TO DO:
Narrow the data below down to the lines containing "rows".

DATA FOR THIS TASK:
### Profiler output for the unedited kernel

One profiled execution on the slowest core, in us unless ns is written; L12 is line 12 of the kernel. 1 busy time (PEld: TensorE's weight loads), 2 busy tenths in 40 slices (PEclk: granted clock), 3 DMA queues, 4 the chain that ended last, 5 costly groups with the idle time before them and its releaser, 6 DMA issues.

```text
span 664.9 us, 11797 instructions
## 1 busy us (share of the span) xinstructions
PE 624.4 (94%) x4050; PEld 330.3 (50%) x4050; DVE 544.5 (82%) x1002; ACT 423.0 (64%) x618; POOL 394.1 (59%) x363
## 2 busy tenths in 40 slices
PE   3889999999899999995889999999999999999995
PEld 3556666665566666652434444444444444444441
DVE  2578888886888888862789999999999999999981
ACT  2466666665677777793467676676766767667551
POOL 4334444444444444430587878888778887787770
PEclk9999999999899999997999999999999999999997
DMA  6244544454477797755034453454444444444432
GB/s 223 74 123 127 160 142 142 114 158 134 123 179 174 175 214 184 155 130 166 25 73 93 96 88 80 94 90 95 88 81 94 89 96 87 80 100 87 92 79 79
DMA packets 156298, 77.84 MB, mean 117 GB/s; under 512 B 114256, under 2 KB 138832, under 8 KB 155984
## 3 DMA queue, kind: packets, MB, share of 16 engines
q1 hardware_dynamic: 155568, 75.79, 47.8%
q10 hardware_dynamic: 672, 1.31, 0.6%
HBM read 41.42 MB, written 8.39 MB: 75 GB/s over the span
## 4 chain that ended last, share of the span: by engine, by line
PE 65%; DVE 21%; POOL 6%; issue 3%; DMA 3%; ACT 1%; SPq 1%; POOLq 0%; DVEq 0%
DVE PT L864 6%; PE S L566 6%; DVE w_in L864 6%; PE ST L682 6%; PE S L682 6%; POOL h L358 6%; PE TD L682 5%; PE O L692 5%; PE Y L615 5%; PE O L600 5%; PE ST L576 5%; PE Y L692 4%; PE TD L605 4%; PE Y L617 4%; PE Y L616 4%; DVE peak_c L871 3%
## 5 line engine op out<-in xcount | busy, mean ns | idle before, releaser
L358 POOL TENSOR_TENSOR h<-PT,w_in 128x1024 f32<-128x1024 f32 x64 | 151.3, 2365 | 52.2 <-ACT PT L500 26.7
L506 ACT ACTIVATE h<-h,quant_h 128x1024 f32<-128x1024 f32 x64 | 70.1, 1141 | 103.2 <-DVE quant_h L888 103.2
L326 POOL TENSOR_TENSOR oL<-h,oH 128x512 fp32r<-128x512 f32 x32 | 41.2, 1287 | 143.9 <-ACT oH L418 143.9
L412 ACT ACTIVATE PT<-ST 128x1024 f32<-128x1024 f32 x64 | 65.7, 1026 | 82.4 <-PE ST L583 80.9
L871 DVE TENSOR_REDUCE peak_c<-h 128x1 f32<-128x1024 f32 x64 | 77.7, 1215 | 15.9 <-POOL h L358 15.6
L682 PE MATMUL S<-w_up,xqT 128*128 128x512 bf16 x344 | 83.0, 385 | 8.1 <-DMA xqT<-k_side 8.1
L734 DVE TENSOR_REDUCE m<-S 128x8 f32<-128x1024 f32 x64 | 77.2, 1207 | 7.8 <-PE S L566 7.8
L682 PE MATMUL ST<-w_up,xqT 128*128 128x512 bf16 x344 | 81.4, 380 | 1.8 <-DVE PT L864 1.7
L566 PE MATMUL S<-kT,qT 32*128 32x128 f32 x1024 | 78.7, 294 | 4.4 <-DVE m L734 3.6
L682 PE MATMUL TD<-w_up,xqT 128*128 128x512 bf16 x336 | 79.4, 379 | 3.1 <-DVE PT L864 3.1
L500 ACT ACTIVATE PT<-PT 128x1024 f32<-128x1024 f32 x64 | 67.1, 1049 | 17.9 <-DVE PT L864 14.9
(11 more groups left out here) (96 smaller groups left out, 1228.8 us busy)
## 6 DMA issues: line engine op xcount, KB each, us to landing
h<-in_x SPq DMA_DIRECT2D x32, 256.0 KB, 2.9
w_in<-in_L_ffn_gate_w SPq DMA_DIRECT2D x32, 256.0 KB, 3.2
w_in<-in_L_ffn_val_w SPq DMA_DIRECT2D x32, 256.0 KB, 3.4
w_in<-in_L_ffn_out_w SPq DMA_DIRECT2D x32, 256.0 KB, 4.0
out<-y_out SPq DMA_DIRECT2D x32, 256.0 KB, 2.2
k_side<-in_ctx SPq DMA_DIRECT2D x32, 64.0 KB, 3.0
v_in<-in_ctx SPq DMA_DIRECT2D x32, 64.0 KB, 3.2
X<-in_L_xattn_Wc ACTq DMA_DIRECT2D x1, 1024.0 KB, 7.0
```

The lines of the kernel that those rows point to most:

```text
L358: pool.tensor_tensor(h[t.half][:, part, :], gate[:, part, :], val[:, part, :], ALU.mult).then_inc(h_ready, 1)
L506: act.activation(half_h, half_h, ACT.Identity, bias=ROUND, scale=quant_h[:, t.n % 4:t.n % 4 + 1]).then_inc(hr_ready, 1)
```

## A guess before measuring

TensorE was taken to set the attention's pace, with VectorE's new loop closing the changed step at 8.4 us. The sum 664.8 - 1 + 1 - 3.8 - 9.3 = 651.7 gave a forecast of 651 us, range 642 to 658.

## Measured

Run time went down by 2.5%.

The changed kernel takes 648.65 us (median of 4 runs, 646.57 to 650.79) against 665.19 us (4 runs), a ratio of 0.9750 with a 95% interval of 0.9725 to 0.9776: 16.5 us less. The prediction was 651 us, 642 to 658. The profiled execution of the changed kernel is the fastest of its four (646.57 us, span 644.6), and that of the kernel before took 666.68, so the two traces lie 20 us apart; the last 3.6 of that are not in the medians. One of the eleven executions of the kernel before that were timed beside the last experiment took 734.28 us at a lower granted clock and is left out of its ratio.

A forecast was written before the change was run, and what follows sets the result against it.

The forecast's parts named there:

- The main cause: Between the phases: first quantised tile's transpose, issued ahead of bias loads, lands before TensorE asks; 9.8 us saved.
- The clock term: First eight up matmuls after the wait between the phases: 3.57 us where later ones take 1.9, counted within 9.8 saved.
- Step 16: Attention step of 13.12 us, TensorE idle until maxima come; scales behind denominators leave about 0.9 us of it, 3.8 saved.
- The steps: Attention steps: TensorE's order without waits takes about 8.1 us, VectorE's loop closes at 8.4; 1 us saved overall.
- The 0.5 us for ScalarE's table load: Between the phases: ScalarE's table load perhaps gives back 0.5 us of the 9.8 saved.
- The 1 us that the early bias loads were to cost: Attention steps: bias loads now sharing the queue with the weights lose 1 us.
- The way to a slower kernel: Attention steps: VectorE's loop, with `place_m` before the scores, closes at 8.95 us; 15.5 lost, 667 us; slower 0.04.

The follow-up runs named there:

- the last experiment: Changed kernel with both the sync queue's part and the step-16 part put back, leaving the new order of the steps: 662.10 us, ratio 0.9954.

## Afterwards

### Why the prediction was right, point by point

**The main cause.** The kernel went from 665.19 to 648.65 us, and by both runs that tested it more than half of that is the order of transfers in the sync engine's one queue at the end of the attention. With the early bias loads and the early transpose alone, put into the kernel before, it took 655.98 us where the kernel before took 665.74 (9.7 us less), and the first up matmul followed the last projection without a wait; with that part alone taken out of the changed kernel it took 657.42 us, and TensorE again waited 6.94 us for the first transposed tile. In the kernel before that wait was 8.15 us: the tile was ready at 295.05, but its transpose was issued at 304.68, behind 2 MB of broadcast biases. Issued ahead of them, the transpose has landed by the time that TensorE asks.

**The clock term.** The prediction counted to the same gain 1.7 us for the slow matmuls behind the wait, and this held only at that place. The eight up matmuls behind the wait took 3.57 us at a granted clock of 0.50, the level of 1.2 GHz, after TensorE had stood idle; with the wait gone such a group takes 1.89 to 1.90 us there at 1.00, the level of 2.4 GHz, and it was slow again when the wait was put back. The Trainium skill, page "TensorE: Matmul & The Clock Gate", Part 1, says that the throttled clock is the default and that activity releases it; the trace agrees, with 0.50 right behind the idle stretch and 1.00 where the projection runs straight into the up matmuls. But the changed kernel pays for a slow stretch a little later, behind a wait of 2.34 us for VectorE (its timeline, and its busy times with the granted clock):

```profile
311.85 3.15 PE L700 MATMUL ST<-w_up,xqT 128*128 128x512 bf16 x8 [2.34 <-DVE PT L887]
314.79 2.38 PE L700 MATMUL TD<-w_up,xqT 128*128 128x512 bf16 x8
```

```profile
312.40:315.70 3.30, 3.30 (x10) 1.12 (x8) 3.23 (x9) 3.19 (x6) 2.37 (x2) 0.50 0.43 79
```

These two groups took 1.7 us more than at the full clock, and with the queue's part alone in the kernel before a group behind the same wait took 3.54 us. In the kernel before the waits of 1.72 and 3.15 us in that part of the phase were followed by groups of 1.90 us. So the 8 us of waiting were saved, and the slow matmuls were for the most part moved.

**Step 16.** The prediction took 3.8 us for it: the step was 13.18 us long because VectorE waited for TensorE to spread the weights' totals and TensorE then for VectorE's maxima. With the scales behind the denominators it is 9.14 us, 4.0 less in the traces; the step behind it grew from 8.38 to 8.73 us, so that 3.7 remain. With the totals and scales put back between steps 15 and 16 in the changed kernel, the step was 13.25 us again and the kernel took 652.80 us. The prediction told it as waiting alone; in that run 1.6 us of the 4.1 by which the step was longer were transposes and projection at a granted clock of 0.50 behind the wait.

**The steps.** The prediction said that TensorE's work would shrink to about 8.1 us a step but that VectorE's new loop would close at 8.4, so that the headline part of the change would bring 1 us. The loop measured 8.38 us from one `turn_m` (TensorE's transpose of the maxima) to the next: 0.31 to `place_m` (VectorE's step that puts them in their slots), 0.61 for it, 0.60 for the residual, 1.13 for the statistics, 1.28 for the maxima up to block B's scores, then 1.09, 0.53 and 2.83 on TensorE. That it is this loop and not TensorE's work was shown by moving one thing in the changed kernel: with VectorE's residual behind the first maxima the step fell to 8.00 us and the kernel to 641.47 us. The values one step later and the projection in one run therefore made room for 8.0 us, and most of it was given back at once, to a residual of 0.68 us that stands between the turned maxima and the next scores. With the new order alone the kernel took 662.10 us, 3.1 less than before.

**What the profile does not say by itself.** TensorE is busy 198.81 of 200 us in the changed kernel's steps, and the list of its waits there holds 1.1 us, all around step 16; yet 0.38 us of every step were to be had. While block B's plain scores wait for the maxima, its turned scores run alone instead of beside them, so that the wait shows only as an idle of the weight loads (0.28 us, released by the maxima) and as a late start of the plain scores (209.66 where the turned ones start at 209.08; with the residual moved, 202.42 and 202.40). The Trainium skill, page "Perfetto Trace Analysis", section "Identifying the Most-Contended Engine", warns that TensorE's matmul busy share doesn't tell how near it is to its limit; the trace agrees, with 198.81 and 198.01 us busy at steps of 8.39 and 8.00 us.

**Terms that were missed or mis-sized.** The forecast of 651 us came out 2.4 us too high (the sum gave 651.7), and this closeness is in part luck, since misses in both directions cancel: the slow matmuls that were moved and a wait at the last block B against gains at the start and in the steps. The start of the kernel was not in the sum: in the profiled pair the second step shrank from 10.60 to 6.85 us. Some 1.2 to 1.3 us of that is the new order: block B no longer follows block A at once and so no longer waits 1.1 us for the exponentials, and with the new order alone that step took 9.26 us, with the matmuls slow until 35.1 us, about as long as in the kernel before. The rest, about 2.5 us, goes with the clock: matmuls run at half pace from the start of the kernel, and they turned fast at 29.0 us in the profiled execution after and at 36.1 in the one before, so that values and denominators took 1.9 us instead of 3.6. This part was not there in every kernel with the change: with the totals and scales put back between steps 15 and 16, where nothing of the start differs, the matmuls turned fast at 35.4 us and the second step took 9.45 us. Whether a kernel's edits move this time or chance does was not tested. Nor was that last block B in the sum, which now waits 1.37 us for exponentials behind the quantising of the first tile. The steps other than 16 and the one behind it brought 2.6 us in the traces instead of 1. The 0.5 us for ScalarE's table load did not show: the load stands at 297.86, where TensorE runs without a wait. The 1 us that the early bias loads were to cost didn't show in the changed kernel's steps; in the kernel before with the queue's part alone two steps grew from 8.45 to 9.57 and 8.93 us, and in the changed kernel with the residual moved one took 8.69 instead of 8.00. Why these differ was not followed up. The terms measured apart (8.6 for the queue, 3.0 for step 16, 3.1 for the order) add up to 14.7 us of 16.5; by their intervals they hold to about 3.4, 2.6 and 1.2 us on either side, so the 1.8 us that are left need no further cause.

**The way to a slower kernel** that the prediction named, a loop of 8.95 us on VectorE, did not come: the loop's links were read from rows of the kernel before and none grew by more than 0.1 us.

PROBLEM SOLUTION:
The lines of the kernel that those rows point to most:
**The way to a slower kernel** that the prediction named, a loop of 8.95 us on VectorE, did not come: the loop's links were read from rows of the kernel before and none grew by more than 0.1 us.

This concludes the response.